If the centre of a circle is `(3, 4)` and its size is just sufficient to contain to circle `x^(2) + y^(2) =1`, then the radius of the required circle is _____.

To find the radius of the required circle that contains the circle defined by the equation \(x^2 + y^2 = 1\) and has its center at the point \((3, 4)\), we can follow these steps: ### Step 1: Identify the properties of the smaller circle The equation \(x^2 + y^2 = 1\) represents a circle centered at the origin \((0, 0)\) with a radius of \(1\). ### Step 2: Determine the center of the required circle The center of the required circle is given as \((3, 4)\). ### Step 3: Calculate the distance from the center of the required circle to the center of the smaller circle We will use the distance formula to find the distance \(OP\) between the center of the smaller circle \(O(0, 0)\) and the center of the required circle \(P(3, 4)\).

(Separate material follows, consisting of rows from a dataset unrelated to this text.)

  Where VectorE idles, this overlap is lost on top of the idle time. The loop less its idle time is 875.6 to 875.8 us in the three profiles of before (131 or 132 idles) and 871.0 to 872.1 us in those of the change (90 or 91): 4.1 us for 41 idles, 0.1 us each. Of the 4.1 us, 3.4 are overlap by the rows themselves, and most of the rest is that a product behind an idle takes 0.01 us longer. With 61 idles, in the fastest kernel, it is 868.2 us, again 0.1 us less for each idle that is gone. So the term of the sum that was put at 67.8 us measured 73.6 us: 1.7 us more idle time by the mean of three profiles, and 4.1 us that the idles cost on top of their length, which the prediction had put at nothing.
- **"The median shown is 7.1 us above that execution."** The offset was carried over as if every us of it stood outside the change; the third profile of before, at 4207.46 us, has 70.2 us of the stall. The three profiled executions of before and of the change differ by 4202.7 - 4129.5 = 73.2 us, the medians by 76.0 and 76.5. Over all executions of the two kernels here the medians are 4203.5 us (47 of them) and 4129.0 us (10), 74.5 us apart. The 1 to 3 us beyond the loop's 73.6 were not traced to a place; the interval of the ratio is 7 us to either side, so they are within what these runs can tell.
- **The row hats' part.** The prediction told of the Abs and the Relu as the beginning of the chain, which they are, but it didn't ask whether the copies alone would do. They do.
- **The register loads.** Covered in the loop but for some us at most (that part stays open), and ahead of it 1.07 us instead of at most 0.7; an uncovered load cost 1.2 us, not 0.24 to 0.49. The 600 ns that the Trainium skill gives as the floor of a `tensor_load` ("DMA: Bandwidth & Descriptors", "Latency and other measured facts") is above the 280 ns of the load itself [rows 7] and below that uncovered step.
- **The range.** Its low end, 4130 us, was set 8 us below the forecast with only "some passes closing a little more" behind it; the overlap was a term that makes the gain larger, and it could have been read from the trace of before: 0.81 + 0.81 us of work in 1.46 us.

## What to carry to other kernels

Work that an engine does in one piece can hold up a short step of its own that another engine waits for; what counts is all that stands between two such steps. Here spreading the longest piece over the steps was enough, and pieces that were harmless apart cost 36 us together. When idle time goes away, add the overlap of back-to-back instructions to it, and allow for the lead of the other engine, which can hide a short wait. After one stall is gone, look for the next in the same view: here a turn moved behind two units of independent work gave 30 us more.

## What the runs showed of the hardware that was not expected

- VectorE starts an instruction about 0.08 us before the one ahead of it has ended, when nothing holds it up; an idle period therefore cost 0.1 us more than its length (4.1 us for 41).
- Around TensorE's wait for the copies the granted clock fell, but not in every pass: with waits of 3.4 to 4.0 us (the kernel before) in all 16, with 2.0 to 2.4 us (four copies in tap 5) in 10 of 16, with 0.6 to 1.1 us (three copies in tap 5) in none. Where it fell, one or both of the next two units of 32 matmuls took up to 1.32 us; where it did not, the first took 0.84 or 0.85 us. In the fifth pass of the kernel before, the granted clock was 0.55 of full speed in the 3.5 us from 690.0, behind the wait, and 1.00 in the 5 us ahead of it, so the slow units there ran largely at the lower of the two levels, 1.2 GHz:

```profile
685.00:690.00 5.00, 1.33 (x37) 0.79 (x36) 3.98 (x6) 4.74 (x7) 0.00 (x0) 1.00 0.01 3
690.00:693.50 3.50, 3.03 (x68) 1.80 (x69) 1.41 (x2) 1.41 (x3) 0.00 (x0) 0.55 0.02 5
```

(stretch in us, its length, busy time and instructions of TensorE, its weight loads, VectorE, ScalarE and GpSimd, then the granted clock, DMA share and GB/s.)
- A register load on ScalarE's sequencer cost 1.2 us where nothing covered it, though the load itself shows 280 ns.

The distance formula is given by: \[ d = \sqrt{(x_2 - x_1)^2 + (y_2 - y_1)^2} \] Substituting the coordinates: \[ OP = \sqrt{(3 - 0)^2 + (4 - 0)^2} = \sqrt{3^2 + 4^2} = \sqrt{9 + 16} = \sqrt{25} = 5 \] ### Step 4: Calculate the radius of the required circle The radius \(R\) of the required circle must be the distance \(OP\) plus the radius of the smaller circle. Since the radius of the smaller circle is \(1\), we have: \[ R = OP + 1 = 5 + 1 = 6 \] ### Conclusion The radius of the required circle is \(6\).